What Exactly Has Gone Awry at Zipcar – and the UK Vehicle-Sharing Sector Finished?
The volunteer food project in Rotherhithe has provided a large number of cooked meals each week for the past two years to pensioners and needy locals in southeast London. However, the group's plans face major disruption by the announcement that they will not have use of New Year’s Day.
This organization had relied on Zipcar, the car-sharing company that allowed its fleet of vehicles via smartphone. The company sent shockwaves through the capital when it declared it would cease its UK operations from 1 January.
It will mean many volunteers will be unable to collect food from a major food charity, that collects excess produce from supermarkets, cafes and restaurants. Other options are less convenient, more expensive, or do not offer the same flexible hours.
“The impact will be massively,” stated Vimal Pandya, the project's founder. “Personally me and my team are worried about the logistical challenge we will face. A lot of people like ours are going to struggle.”

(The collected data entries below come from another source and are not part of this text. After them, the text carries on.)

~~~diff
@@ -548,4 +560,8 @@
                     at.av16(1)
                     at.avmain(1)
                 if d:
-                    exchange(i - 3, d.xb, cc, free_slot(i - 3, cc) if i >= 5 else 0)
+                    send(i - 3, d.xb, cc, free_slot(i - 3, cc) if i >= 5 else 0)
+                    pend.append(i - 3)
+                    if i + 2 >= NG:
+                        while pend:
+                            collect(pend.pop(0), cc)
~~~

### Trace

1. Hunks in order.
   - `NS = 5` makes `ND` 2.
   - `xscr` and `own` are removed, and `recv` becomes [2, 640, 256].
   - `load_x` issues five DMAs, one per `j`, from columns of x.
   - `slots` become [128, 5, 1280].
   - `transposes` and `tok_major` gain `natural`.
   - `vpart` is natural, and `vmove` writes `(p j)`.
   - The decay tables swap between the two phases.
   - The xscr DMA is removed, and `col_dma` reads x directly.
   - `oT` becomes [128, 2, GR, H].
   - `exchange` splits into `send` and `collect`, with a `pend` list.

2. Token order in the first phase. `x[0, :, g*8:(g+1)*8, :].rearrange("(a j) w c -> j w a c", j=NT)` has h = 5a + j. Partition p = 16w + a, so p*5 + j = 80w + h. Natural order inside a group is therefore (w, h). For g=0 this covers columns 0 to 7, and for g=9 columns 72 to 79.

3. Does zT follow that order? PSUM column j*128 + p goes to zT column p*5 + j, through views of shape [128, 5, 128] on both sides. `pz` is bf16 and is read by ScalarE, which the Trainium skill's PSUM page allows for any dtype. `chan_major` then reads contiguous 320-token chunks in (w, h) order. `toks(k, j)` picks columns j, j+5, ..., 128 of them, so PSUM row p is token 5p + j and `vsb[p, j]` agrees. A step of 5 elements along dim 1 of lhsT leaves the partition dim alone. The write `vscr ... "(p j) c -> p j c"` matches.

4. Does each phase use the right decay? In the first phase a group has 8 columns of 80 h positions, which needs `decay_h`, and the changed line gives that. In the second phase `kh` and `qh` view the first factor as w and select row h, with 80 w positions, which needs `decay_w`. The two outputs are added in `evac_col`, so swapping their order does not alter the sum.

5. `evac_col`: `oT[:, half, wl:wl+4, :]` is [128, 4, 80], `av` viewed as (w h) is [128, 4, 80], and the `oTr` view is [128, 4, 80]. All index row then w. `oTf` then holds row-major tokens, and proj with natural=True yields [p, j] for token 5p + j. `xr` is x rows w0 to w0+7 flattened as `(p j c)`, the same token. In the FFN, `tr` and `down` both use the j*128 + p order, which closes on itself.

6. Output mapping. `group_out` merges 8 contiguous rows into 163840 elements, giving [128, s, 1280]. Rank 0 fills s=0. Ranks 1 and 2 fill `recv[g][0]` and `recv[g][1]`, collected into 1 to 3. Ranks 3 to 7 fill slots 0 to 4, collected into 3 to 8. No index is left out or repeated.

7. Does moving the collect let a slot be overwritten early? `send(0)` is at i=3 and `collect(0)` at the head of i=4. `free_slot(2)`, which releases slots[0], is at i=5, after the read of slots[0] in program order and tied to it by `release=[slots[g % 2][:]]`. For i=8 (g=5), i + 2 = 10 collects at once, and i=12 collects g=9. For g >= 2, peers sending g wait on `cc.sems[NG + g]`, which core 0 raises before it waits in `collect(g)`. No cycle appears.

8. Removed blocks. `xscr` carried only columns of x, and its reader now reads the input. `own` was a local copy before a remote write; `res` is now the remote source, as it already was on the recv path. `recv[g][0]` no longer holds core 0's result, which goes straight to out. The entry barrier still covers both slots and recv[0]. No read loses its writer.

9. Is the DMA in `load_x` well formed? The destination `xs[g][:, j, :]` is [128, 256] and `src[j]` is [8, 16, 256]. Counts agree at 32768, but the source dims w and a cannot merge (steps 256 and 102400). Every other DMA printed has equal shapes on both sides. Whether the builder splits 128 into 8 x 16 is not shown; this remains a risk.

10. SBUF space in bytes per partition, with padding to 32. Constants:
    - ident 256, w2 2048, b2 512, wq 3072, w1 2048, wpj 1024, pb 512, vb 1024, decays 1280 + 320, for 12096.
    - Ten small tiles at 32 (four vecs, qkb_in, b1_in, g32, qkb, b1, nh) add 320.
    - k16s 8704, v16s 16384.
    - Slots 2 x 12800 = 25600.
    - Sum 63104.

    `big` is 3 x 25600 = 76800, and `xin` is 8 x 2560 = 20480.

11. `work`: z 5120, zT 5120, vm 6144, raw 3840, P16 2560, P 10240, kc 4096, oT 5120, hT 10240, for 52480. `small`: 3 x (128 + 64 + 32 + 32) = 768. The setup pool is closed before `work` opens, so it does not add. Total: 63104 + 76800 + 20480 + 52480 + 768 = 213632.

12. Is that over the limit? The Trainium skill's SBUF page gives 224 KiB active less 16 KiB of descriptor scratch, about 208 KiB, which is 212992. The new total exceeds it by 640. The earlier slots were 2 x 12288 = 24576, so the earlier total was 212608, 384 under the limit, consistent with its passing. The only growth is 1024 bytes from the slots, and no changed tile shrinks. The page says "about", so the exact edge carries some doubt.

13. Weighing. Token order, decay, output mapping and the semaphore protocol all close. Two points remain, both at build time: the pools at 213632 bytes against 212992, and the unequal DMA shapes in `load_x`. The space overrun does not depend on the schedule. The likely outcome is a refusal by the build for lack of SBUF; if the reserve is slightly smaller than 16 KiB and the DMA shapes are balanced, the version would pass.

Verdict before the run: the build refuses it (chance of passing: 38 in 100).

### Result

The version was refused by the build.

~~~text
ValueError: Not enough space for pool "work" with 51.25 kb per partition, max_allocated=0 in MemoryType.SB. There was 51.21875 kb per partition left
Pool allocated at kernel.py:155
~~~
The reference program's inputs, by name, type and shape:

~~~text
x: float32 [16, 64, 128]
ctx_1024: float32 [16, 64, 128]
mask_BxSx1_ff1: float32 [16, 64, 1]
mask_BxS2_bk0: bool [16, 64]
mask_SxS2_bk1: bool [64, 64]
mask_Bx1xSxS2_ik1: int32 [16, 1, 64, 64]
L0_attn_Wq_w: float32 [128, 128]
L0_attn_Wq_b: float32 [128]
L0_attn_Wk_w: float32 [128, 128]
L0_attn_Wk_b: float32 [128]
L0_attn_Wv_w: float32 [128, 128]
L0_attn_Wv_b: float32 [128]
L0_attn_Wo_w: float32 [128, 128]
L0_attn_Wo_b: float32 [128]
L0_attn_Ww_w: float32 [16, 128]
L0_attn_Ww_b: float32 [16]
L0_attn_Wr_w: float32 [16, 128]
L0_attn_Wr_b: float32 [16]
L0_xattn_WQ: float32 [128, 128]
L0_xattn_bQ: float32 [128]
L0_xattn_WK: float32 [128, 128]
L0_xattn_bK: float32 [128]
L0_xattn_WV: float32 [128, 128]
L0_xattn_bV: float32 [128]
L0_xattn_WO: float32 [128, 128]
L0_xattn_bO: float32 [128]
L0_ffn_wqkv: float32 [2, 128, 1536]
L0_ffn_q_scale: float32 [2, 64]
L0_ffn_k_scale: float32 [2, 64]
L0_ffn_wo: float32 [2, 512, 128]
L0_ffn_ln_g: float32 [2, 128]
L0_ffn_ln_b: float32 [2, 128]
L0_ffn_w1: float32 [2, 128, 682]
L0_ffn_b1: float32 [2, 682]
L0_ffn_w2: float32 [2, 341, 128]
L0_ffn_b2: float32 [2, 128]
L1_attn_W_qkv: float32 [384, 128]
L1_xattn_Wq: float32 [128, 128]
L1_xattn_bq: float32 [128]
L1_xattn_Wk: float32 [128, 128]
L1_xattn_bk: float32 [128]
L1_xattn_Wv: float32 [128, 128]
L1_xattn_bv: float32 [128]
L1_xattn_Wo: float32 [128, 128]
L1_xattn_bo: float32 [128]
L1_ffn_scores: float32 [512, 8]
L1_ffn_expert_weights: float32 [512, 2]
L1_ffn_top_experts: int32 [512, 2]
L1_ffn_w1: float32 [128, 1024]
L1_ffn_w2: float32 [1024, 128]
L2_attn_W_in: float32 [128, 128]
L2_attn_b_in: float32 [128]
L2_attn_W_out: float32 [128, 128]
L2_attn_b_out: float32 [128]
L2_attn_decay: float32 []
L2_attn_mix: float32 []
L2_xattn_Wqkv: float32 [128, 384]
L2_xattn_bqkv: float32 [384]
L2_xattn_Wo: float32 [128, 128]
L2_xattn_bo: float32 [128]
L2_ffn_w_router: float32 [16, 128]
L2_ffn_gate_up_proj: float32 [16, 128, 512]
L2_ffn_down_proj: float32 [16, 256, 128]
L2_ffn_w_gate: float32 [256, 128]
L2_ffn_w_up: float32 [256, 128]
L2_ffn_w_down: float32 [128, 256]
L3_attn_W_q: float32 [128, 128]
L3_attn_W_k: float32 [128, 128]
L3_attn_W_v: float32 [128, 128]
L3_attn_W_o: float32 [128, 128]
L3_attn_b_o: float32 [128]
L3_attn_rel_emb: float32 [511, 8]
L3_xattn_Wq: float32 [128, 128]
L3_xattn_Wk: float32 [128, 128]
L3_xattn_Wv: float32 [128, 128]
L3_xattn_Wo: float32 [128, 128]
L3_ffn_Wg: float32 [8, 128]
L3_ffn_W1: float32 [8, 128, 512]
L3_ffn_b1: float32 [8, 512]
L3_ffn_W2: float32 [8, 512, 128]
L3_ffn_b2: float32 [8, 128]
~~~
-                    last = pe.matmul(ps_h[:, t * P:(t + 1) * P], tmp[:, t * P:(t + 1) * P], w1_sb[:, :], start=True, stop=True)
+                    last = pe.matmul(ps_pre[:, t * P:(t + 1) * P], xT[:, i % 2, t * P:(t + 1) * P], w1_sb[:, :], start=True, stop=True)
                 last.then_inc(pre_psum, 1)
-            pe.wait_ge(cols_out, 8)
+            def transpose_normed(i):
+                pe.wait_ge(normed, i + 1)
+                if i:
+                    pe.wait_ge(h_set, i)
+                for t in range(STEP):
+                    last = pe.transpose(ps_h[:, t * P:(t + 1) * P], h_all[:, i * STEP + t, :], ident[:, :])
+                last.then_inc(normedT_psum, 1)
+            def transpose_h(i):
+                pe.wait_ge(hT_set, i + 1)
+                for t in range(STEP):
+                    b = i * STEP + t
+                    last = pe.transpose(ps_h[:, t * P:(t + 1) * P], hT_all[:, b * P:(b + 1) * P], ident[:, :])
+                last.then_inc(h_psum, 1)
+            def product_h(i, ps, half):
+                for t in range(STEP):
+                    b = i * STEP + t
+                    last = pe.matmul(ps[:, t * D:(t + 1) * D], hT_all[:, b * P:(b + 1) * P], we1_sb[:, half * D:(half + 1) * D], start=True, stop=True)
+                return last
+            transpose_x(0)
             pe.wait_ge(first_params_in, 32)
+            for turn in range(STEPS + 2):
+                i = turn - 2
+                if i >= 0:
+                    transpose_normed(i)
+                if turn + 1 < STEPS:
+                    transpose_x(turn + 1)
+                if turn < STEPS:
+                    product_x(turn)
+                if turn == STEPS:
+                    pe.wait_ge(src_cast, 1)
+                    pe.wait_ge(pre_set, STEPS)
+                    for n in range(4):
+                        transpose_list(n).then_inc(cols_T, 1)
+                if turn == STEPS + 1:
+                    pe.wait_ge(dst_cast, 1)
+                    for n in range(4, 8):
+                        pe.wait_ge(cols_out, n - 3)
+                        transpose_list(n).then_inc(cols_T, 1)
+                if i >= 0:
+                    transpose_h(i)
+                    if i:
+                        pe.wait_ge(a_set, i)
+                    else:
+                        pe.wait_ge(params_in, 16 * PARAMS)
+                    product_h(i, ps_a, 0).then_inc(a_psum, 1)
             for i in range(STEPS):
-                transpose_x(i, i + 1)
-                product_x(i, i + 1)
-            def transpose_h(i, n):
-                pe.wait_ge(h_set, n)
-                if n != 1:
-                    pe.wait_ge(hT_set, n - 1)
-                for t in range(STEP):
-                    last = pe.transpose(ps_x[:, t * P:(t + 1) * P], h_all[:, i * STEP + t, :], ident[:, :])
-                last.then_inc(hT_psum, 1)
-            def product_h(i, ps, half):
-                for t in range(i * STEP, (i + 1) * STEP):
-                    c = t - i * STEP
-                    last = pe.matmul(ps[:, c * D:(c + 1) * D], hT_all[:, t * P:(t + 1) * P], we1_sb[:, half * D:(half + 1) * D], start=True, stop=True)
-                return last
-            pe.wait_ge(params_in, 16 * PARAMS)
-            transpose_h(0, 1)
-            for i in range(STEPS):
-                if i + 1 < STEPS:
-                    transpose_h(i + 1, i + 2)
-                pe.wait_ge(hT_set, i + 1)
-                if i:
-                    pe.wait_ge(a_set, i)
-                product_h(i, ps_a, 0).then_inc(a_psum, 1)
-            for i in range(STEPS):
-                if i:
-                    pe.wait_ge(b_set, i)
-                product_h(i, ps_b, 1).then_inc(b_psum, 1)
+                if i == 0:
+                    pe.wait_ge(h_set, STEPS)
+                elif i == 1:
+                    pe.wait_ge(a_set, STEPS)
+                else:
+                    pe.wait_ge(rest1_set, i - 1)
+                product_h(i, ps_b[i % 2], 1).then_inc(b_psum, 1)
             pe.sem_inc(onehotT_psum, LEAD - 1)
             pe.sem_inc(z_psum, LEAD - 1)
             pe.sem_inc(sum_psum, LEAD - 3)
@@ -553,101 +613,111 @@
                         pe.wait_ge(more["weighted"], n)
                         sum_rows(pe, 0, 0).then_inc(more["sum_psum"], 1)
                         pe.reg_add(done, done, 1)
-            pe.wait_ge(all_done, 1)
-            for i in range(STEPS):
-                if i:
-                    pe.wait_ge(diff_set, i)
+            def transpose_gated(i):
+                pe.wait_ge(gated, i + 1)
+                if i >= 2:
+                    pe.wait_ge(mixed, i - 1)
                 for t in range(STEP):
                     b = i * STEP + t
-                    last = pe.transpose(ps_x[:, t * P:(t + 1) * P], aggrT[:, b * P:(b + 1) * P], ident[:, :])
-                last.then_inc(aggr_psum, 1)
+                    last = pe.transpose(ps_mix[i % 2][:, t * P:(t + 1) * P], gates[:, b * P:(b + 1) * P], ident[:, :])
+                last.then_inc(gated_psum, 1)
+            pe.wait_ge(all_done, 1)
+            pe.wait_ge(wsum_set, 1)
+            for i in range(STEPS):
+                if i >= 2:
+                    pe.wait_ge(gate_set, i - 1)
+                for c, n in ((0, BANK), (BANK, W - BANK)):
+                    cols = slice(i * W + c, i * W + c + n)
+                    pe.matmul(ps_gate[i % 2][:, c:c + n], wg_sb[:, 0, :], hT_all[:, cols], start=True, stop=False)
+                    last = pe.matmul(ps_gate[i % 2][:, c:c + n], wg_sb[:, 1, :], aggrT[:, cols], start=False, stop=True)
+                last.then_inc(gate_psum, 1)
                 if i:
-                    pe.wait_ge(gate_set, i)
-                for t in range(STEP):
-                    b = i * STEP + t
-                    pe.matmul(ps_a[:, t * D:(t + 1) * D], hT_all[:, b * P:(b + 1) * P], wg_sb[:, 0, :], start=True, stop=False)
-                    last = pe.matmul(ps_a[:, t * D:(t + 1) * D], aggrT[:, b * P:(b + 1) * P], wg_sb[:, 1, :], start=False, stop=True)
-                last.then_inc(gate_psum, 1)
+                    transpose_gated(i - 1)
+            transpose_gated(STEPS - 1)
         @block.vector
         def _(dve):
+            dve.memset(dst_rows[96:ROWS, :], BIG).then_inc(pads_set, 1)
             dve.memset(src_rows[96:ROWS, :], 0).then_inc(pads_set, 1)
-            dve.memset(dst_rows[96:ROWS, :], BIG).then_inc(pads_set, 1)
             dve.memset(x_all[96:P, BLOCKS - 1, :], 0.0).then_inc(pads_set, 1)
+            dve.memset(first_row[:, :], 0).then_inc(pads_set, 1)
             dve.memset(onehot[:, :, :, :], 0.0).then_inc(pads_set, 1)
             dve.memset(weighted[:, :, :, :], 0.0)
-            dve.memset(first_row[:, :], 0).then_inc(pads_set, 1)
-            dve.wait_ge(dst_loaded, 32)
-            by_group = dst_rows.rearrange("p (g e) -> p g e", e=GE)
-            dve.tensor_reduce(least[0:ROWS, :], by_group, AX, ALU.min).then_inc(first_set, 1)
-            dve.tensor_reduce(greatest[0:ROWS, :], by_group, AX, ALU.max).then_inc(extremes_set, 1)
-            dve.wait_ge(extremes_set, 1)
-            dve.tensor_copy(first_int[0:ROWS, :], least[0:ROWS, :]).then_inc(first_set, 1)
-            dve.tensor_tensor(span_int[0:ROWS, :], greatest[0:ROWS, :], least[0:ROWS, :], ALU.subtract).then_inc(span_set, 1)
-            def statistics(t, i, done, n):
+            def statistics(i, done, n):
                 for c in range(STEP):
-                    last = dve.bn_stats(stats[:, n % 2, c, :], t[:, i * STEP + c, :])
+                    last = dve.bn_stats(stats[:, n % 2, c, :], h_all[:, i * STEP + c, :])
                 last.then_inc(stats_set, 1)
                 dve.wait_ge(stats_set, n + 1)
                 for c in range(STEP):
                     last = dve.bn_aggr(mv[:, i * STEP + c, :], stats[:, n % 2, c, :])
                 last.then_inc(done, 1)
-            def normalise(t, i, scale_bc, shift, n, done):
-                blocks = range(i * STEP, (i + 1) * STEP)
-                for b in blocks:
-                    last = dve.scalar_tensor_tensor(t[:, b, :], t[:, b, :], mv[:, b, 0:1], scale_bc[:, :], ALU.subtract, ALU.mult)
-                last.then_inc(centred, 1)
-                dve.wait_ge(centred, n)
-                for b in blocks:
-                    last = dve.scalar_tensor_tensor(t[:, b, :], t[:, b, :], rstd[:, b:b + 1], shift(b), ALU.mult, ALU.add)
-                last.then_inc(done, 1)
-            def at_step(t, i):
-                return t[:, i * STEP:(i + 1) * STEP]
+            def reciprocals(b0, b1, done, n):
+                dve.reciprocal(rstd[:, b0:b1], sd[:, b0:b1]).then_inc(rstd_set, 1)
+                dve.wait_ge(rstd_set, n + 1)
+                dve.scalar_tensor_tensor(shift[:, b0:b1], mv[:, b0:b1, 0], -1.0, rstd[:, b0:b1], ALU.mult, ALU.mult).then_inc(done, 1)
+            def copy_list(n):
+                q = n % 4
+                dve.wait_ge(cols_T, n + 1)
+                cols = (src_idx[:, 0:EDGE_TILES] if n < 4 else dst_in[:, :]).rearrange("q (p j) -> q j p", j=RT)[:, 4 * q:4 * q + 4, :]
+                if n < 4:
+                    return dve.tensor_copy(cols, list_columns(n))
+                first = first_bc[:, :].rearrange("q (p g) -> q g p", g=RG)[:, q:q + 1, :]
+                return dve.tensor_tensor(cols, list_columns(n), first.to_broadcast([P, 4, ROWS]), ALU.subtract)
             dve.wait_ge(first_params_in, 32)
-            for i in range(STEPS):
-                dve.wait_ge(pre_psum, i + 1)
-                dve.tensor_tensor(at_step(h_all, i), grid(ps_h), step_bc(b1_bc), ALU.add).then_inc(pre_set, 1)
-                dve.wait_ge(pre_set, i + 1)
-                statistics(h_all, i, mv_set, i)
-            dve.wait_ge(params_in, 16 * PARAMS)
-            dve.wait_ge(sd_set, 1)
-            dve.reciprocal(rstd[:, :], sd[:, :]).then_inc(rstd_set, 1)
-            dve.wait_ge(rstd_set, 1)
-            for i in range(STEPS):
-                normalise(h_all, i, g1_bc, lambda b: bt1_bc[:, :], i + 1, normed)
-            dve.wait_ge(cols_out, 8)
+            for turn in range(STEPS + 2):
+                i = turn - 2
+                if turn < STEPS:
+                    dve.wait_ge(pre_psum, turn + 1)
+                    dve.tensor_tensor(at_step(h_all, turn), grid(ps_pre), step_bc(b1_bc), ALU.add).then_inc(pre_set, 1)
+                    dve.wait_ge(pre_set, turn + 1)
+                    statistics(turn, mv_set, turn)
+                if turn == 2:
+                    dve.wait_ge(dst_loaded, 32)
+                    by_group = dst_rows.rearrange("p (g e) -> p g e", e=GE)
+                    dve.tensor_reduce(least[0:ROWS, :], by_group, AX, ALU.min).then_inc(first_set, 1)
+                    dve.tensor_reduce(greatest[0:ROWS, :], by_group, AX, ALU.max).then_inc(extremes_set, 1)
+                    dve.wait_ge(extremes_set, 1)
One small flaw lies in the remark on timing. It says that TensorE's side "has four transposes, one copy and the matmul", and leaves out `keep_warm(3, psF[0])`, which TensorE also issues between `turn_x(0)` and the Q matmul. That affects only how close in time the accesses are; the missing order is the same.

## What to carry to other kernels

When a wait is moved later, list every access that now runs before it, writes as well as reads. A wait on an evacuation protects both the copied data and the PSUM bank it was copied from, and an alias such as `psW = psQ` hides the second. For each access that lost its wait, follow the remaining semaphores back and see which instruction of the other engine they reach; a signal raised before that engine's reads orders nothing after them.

“Faced with this reality, everyone is concerned and thinking: ‘How will we continue?’”
A Major Blow for City Vehicle Clubs
These volunteers are among more than half a million people in London who were car club members, who could be left without easy use to vehicles, avoiding the burden and cost of ownership. The vast majority of those members were likely with Zipcar, which held a dominant position in the city.
This shutdown, subject to consultation with staff, is a serious setback to hopes that vehicle clubs in cities could reduce the need for private vehicle ownership. However, some experts have noted that Zipcar’s exit need not mean the demise for the concept in Britain.
The Potential of Shared Mobility
Car sharing is prized by many urbanists and environmentalists as a way of mitigating the ills linked to vehicle ownership. Most cars sit idle on the side of the road for the vast majority of the time, occupying parking. They also require large carbon emissions to produce, and people who do not own cars tend to walk, cycle and take transit more. That benefits cities – easing congestion and pollution – and boosts public health through increased activity.
What Went Wrong?
Zipcar was founded in 2000 before its acquisition by the American rental giant Avis Budget in 2013. Zipcar’s UK income barely registered compared with its owner's total earnings, and a loss that grew to £11.7m in 2024 gave little incentive to continue.
The parent company stated the closure is part of a “wider restructuring across our international business, where we are taking targeted actions to streamline operations, improve returns”.
Its latest financial reports noted revenues had fallen as drivers took less frequent, shorter trips. “These changes reflect the ongoing impact of the economic squeeze, which is dampening demand for non-essential services,” it said.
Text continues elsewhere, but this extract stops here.